El terremoto en la isla ha dejado más de un centenar de muertos, 236 heridos y 20.000 desplazados

Macarena Vidal Liy
Equipos de rescate, en los restos de una mezquita.
Equipos de rescate, en los restos de una mezquita. EFE

En los escombros de lo que fuera hasta el domingo la mezquita Jamil al Jamaa, en el puerto de Bangsal en el noroeste de la isla indonesia de Lombok, la excavadora lo intenta de nuevo. Entre una nube de polvo, arranca primero un pilar. Después, lo que quizá fue alguna vez una cornisa. La máquina para. Silencio. Los espectadores —familiares, periodistas, curiosos— contienen el aliento. Nada. No se oye nada. La máquina ahonda el agujero que ha empezado. Ahí abajo, vivos o muertos —nadie se atreve a opinar— hay gente. Cuántos, es una incógnita. Solo se sabe con certeza que el domingo, el fatídico día en que un terremoto de magnitud 6,9 arrasó el norte de la isla, varios de los fieles que participaban en la oración vespertina no regresaron nunca a sus hogares.
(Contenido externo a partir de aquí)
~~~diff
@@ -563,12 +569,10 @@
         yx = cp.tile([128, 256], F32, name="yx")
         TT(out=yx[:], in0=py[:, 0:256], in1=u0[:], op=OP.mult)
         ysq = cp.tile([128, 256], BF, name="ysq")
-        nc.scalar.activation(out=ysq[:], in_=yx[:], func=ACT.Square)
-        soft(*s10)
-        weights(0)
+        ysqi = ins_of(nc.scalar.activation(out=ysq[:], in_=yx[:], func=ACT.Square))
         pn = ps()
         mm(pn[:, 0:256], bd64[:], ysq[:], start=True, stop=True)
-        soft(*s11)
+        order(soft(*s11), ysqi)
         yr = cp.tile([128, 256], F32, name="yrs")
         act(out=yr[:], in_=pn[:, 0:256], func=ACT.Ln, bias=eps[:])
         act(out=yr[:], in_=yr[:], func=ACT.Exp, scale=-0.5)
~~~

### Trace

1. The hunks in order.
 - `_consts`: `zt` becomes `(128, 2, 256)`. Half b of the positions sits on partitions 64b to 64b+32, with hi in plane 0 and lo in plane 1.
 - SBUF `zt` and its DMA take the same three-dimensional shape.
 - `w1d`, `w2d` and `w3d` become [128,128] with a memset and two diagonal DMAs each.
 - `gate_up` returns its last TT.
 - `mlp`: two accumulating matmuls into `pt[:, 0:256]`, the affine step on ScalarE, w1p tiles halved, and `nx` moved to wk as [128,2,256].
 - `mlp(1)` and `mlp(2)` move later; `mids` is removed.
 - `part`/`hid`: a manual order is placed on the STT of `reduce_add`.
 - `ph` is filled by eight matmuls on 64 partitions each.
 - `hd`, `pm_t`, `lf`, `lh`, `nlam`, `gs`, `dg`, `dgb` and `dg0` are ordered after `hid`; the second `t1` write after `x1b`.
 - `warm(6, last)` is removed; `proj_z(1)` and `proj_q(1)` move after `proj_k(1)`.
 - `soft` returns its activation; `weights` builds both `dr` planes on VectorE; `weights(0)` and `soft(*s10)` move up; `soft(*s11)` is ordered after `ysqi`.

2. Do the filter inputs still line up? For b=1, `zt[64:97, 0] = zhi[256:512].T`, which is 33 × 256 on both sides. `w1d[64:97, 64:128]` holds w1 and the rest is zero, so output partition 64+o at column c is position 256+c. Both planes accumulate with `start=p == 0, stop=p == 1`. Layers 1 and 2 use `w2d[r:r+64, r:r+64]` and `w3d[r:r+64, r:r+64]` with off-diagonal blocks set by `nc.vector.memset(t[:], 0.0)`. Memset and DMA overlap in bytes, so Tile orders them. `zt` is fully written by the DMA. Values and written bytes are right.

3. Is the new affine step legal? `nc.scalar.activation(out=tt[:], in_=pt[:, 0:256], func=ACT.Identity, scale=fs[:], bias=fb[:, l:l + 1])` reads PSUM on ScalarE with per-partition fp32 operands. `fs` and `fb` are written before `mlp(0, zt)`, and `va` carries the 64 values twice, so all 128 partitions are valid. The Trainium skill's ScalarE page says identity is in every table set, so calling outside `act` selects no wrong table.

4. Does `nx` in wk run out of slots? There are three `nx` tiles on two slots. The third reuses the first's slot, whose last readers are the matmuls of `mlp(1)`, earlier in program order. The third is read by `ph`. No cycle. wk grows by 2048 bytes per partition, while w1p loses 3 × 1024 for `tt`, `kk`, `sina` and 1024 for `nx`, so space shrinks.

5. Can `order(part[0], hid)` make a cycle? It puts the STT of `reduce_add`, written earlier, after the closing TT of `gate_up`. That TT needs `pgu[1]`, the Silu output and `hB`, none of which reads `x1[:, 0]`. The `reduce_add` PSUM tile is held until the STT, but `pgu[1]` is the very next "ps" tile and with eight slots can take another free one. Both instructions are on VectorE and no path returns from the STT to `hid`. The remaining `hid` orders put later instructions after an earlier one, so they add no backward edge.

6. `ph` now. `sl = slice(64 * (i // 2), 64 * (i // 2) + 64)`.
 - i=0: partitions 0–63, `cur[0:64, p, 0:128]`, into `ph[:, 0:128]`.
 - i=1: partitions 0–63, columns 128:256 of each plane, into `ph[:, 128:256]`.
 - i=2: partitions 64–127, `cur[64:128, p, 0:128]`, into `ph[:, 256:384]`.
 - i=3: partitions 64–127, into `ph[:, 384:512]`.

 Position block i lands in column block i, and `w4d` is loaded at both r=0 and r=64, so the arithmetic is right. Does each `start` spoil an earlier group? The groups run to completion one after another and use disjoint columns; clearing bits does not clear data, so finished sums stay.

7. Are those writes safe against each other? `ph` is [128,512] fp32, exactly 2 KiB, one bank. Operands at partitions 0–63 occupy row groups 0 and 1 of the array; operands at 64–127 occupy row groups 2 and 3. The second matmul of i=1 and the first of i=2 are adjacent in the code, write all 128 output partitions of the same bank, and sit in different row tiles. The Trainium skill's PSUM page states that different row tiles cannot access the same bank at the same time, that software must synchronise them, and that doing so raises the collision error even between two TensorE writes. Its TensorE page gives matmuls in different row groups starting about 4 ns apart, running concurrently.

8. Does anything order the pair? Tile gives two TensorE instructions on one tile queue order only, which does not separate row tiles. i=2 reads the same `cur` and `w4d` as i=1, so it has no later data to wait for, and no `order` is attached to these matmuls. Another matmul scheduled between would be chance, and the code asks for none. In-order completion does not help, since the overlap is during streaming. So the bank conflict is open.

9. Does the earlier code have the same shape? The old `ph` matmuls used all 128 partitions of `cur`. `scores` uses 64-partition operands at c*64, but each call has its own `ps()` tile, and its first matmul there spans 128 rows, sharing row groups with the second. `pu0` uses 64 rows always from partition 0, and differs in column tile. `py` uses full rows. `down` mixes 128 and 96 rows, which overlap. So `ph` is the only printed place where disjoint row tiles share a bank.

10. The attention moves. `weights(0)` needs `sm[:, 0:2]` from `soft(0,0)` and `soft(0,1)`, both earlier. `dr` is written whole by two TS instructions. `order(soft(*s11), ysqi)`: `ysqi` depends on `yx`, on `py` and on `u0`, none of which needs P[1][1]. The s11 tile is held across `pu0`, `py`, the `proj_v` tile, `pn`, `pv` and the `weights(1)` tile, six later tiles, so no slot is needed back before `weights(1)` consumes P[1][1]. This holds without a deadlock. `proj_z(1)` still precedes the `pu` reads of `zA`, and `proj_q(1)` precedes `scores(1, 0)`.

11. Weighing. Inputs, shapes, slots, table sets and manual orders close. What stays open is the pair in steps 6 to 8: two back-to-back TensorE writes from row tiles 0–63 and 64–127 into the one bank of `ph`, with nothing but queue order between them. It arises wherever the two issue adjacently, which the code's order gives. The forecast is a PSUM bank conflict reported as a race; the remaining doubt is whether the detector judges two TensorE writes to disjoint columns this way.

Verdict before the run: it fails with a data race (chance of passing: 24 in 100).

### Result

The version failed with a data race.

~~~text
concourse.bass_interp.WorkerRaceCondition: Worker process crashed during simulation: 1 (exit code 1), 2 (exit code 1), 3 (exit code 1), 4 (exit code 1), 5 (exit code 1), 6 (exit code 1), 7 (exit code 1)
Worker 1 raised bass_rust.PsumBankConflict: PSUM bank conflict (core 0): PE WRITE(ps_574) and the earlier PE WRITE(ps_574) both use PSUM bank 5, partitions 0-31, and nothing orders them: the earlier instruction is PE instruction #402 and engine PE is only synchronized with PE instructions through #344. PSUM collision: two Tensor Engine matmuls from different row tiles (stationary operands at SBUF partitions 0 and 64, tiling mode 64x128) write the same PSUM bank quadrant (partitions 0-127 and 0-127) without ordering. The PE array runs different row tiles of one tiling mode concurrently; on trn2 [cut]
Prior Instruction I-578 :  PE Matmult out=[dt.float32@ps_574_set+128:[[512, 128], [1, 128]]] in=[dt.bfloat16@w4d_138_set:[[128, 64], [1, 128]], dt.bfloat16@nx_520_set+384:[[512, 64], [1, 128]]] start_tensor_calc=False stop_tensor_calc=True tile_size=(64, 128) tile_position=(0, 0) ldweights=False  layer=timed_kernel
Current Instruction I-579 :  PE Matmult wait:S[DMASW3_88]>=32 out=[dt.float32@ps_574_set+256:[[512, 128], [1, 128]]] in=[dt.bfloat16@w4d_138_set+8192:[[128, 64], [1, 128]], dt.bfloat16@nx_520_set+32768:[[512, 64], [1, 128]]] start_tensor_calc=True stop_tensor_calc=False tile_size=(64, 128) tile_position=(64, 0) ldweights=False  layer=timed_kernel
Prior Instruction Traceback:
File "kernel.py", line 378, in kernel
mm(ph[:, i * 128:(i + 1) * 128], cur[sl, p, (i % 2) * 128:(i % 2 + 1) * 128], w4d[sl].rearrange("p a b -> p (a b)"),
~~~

El seísmo les atrapó allí cuando derribó la mezquita.

“Habíamos empezado los rezos. Empezó el temblor, suave al principio, pero enseguida cobró fuerza. No sabíamos qué hacer, si quedarnos en la mezquita o salir. Pero llegó la primera réplica, muy fuerte, y empecé a gritar a la gente que saliera”, recuerda Salafuddin, el guardián del centro religioso. Algunos de los más devotos tardaron en marcharse. Otros entraron buscando refugio del temblor. Demasiado tarde. Entre estertores, el edificio se vino abajo. Solo la cúpula, verde y amarilla, asombrosamente íntegra, da ahora una pista de lo que fue alguna vez ese montón de escombros.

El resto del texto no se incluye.